Dresden bekommt Luft- und Raumfahrtzentrum

Dresden – Es hat einige Zeit gebraucht, aber nun ist die Entscheidung gefallen: Das Deutsche Zentrum für Luft- und Raumfahrt (DLR) wird in Dresden ein Software-Institut aufbauen. Das Institut soll in das Lehmann-Zentrum, eine Zentrale Wissenschaftliche Einrichtung der TU Dresden, eingebettet werden.

Für die TU Dresden geht damit ein lang gehegter Wunsch in Erfüllung. Der Rektor der TUD, Professor Hans Müller-Steinhagen, früher selbst lange Jahre Institutsdirektor am DLR, hat sich seit seinem Amtsantritt im Jahr 2010 für die Einrichtung eines DLR-Institutes an der TU Dresden eingesetzt und freut sich nun über diese Entscheidung: „Das DLR entscheidet sich bekanntermaßen ausschließlich für Standorte mit sehr leistungsstarken Universitäten. Deshalb sehe ich die heutige Entscheidung auch als eine weitere Bestätigung der Exzellenz der TU Dresden.“ Zudem sei die Einrichtung des DLR-Softwareinstitutes „Erfolg und Bereicherung für die TU Dresden, aber auch für die Stadt Dresden und den Freistaat Sachsen.“

An der TUD gibt es schon seit vielen Jahren zahlreiche sehr erfolgreiche wissenschaftliche Aktivitäten in den Bereichen Softwareentwicklung, Hochleistungsrechnen, Big-Data, 5G-Lab, Internet der Dinge oder Sicherheit im Internet, auf denen das neue DLR-Institut aufbauen kann. Professor Wolfgang E. Nagel, Direktor des Zentrums für Informationsdienste und Hochleistungsrechnen (ZIH) der TUD, betont: „Insgesamt bietet das DLR-Software-Institut im Verbund mit dem Lehmann-Zentrum eine exzellente Möglichkeit, neue innovative Anwendungsfelder, zum Beispiel aus dem Bereich der cyberphysikalischen Systeme, inhaltlich und methodisch mit den Forschungsbereichen Cloud Computing, Hochleistungsrechnen und Big Data zu verbinden. So können wir diese noch nicht nachhaltig besetzten Themen der Software-Forschung als wissenschaftliche Schwerpunktthemen entwickeln.“

Ziel des neuen Dresdner Instituts ist die strategische Plattformforschung und –entwicklung zur Unterstützung der virtuellen Systemfähigkeit des deutschen Luftfahrtsektors in den Bereichen Hardware, Software und Anwendungssysteme. Schwerpunkt ist die Forschung für innovative Technologien bei der anwendungsnahen Umsetzung in den Bereichen Produktionstechnik und Robotik, Systeme und Simulation sowie Virtuelle Realität. Dabei soll es nach Worten von Professor Hans Müller-Steinhagen auch eine enge Zusammenarbeit mit den anderen Partnereinrichtungen des Wissenschaftsverbunds DRESDEN-concept geben. „Das DLR-Institut ist eine hochkarätige Ergänzung des Portfolios außeruniversitärer Forschungseinrichtungen in Dresden und ich werde mich dafür einsetzen, dass es schnellstmöglich auch Mitglied in unserem Wissenschaftsverbund DRESDEN-concept wird.“ Diese weitere Stärkung von DRESDEN-concept wertet die TU Dresden als einen wichtigen Baustein für ihre Bewerbung in der nächsten Runde der Exzellenzinitiative.

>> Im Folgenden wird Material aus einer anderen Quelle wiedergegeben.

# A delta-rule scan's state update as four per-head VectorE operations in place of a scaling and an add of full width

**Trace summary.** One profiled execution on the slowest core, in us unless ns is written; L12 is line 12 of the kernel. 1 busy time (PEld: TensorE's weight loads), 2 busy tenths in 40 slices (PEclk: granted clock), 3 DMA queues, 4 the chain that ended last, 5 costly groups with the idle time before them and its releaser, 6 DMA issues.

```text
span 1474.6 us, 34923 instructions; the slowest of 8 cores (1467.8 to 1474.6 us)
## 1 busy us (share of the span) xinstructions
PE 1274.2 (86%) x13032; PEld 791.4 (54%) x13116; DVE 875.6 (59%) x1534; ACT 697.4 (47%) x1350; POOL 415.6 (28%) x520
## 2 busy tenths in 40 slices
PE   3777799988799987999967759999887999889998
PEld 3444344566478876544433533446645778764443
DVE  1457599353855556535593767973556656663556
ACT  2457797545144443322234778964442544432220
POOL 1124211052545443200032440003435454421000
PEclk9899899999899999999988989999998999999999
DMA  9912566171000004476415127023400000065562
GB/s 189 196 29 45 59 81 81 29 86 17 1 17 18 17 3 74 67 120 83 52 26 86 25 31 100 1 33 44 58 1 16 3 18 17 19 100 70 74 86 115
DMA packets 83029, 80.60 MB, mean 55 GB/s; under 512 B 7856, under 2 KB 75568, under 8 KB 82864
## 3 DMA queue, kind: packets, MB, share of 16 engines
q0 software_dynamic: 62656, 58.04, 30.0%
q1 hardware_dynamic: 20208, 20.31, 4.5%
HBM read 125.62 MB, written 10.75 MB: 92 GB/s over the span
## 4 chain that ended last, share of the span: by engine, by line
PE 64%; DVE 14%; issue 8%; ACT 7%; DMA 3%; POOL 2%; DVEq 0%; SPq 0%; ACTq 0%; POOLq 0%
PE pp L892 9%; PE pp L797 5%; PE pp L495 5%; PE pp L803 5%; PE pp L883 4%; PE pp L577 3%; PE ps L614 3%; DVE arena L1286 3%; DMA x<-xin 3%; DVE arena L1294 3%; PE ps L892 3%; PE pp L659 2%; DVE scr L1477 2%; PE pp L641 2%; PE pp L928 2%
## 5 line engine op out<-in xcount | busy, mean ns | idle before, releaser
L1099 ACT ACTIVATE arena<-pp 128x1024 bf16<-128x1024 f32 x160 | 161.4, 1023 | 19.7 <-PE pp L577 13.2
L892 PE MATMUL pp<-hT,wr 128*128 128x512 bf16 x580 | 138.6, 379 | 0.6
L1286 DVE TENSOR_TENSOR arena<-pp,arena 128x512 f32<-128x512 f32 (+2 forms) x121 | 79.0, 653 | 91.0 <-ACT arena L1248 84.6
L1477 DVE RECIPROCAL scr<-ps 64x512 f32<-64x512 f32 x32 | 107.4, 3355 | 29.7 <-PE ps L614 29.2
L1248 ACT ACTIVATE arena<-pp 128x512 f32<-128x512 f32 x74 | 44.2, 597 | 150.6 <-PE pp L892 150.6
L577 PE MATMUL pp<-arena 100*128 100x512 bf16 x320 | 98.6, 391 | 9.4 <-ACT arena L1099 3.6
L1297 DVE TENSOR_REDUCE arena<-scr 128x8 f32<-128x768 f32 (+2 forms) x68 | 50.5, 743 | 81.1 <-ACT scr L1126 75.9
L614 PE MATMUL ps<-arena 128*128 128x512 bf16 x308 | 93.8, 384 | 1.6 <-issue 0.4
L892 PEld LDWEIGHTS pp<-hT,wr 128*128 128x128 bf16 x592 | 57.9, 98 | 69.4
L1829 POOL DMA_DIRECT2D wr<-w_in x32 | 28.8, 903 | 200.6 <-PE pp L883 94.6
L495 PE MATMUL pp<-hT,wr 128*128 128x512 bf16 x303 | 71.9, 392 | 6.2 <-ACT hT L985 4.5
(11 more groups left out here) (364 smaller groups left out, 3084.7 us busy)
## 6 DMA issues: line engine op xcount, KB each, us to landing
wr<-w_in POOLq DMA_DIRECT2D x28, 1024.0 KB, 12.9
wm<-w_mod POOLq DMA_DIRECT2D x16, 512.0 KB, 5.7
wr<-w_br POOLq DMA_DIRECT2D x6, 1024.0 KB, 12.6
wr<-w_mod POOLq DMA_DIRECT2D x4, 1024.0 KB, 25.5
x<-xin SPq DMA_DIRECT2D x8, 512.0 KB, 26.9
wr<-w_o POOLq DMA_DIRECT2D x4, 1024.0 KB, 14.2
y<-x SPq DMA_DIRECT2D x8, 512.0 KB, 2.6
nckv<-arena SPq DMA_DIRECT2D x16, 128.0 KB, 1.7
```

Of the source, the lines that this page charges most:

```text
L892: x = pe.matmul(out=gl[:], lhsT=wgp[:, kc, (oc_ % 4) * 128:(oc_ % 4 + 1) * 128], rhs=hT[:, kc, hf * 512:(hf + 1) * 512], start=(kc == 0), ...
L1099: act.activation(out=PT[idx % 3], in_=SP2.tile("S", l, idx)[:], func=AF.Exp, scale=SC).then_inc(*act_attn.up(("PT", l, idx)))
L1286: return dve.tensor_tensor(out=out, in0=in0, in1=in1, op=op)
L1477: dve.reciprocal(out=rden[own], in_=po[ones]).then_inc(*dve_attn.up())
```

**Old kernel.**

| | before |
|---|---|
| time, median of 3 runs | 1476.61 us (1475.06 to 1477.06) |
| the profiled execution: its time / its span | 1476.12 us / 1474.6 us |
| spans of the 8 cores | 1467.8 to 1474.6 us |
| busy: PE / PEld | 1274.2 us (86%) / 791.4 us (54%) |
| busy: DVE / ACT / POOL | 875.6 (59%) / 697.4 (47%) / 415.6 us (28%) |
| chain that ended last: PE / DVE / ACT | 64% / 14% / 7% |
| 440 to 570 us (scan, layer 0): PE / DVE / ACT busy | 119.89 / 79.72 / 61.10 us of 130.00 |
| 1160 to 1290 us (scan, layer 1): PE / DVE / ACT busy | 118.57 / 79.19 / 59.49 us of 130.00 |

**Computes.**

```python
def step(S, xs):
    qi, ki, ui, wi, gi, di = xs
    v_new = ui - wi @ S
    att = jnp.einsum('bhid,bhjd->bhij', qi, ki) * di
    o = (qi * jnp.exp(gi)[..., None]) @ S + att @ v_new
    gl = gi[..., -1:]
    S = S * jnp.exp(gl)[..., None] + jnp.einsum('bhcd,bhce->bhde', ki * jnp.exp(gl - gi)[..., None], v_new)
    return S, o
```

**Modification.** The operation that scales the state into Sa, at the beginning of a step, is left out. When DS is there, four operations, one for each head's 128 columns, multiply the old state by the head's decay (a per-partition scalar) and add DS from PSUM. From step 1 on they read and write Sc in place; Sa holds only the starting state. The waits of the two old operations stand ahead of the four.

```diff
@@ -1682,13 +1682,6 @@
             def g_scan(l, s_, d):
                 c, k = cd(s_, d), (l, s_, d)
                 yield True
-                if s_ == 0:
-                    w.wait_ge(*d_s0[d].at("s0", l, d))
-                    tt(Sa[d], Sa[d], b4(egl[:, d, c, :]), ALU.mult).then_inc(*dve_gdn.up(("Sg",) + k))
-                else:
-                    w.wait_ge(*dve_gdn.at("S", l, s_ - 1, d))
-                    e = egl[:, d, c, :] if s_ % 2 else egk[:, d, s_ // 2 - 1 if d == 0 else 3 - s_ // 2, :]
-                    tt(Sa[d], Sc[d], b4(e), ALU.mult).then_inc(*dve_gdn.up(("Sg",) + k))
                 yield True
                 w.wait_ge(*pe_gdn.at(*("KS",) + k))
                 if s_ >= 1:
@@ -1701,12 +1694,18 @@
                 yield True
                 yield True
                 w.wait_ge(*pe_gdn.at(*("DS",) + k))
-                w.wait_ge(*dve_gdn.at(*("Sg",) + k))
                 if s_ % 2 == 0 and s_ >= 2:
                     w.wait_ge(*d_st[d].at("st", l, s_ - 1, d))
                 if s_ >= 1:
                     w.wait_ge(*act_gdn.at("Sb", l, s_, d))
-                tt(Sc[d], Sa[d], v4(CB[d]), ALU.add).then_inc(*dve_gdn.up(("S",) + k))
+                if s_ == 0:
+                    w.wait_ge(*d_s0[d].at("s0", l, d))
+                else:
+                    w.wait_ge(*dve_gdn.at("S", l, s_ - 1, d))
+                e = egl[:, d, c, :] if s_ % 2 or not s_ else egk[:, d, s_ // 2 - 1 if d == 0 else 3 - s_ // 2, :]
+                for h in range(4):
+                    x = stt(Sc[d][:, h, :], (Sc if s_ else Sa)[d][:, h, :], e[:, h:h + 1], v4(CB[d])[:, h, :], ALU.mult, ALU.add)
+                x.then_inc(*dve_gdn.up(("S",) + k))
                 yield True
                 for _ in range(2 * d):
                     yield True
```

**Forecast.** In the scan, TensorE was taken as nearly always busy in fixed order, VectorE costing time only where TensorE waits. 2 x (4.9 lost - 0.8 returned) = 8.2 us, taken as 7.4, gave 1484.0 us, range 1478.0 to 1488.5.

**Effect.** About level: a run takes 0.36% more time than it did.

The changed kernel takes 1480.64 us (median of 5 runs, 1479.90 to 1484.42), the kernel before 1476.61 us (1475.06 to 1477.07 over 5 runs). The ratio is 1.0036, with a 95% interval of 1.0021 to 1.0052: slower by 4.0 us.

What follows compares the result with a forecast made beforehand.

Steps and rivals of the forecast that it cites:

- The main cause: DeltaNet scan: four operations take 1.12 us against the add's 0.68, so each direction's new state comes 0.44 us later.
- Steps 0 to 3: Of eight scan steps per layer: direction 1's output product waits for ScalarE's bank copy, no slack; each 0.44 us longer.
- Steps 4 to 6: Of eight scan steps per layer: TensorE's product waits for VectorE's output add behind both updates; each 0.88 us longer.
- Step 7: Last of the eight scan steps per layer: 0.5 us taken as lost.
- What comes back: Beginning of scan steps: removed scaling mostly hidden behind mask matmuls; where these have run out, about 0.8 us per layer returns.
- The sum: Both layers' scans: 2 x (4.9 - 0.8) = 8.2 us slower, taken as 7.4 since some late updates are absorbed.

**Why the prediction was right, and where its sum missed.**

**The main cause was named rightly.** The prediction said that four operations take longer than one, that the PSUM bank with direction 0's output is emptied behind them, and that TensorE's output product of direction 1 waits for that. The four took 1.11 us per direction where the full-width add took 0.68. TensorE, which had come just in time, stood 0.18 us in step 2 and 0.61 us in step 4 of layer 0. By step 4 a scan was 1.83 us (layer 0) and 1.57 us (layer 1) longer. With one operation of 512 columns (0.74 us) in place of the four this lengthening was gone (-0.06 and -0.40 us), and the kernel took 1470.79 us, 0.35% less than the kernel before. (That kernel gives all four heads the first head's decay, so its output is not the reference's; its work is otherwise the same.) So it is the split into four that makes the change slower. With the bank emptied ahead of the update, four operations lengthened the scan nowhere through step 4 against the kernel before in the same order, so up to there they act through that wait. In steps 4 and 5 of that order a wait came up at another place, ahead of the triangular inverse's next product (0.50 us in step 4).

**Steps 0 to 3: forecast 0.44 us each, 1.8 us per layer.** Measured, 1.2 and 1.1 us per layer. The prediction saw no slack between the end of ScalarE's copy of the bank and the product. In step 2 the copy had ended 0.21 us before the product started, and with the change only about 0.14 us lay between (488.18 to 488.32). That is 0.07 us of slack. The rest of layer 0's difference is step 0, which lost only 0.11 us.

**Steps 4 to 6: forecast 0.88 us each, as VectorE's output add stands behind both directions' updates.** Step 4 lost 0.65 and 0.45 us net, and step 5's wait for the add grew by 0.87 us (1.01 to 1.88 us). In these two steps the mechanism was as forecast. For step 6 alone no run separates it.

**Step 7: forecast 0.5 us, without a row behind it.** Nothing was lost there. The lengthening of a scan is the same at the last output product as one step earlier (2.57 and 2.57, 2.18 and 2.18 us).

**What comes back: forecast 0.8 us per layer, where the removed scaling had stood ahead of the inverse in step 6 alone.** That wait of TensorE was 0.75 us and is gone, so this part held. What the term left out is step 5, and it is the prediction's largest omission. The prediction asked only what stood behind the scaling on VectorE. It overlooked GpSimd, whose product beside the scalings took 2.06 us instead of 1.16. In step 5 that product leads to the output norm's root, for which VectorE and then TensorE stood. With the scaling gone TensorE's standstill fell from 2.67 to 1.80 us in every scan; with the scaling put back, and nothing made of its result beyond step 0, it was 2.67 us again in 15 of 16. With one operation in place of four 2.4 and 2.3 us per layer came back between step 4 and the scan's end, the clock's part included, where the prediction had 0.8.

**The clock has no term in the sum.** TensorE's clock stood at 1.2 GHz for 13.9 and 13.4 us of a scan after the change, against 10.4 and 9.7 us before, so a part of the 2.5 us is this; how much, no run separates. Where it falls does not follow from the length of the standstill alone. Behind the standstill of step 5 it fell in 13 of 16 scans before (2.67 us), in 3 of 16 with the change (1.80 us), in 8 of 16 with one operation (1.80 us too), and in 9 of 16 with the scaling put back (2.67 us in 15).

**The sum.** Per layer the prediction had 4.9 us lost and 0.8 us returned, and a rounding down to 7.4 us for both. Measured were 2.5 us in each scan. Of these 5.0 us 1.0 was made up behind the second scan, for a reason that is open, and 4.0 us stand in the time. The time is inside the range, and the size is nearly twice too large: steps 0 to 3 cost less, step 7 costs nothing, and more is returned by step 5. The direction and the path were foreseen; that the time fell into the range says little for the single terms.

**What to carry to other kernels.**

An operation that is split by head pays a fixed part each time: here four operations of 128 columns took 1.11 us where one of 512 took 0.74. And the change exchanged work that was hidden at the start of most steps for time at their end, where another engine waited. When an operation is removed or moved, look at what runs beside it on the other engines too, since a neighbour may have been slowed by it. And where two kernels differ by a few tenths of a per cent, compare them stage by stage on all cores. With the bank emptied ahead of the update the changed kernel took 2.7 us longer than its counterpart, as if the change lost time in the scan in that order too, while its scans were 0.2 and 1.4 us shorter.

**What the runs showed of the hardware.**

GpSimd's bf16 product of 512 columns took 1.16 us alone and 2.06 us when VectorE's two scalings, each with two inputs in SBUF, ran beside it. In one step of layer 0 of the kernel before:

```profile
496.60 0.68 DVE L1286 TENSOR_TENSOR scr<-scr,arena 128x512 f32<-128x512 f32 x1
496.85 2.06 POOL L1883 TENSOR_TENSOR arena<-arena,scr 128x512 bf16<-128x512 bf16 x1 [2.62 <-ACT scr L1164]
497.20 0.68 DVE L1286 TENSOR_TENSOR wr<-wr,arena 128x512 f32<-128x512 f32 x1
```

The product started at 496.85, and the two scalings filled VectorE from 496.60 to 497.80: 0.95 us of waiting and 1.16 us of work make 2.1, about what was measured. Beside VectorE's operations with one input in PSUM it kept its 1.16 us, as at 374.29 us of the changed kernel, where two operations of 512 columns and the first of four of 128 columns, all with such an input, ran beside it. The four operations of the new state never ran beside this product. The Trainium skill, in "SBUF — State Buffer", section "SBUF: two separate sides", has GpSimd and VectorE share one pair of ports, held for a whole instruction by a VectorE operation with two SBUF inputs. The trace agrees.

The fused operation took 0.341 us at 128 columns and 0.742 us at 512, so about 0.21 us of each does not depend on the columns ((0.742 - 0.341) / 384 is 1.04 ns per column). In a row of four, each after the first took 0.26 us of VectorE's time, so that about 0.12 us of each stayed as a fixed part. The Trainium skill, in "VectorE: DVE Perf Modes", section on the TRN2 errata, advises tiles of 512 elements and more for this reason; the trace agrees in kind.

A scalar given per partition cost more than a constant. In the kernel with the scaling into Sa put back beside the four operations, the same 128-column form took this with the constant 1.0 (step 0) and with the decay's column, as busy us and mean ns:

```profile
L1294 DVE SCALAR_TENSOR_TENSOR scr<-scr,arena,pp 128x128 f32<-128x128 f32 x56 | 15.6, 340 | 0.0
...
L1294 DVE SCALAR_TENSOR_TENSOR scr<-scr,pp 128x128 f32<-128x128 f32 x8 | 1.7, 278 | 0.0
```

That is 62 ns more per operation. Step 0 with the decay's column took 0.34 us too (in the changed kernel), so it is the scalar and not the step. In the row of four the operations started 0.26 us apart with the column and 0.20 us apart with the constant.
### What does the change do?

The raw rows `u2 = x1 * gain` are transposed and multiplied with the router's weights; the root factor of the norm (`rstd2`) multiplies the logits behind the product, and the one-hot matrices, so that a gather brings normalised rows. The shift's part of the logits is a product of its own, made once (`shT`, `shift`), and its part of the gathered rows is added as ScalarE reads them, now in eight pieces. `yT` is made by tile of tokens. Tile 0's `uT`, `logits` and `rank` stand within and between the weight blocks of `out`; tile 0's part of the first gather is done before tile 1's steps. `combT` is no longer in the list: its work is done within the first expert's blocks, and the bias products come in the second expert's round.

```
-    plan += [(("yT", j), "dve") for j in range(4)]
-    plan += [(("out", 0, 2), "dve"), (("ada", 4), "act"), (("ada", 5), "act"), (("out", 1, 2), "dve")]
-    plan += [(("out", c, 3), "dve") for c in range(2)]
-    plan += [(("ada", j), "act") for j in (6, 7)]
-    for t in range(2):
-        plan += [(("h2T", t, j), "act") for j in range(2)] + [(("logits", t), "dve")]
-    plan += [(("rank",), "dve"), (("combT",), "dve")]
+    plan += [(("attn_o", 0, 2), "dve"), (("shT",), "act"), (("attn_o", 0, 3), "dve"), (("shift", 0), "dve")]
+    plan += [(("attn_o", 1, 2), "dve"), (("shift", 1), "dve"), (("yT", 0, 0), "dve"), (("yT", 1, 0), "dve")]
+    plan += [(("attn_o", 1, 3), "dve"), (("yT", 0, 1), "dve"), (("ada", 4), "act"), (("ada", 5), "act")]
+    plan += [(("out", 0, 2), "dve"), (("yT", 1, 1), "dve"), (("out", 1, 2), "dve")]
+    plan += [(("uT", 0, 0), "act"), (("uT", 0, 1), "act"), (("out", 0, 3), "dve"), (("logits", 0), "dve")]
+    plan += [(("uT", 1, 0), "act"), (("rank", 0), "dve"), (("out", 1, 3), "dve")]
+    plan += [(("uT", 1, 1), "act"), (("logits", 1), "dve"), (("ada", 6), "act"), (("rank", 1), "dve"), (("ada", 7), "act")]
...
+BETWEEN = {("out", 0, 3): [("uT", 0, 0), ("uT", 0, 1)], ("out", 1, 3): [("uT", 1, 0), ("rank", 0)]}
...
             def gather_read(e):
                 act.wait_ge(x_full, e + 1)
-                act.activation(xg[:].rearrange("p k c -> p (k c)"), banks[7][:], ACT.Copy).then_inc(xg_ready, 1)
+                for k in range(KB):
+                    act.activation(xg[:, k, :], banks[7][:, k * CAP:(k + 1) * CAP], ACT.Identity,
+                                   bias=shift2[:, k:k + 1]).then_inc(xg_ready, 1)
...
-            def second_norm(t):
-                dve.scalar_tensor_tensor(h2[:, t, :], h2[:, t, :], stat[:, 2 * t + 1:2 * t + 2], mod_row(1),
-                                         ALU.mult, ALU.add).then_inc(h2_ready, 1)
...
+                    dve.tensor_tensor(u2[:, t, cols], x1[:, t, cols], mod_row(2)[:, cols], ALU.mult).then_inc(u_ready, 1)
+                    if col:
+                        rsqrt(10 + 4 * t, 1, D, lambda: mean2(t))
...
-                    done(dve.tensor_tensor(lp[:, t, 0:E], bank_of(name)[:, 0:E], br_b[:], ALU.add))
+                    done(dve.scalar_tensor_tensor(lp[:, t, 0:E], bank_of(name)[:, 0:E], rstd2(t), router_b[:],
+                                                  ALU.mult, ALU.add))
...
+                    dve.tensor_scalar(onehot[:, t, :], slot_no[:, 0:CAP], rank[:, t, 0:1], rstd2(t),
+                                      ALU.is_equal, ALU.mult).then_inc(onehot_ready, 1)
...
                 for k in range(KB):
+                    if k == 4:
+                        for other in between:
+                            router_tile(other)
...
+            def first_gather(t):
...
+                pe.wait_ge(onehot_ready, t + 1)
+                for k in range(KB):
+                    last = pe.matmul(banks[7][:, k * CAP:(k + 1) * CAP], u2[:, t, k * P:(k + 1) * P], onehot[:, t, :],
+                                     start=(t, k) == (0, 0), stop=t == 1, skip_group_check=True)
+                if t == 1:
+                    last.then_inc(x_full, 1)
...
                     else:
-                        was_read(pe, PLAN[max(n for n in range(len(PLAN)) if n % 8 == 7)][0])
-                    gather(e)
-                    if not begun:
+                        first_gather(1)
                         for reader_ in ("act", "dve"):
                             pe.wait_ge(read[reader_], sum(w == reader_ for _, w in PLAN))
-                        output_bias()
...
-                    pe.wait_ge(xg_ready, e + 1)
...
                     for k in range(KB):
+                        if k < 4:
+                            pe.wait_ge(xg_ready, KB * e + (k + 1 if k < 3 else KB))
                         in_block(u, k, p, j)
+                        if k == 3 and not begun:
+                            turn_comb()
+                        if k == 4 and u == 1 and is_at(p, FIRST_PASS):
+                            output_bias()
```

Schon im Jahr 2017 soll die erste Ausbaustufe des Instituts mit ca. 50 Mitarbeitern starten, die in Räumen der TUD arbeiten werden. Ein neues Gebäude für das Software-Institut ist im unmittelbaren Umfeld des Hochleistungsrechners der TUD geplant, um neben der inhaltlichen auch eine räumliche Integration zu schaffen.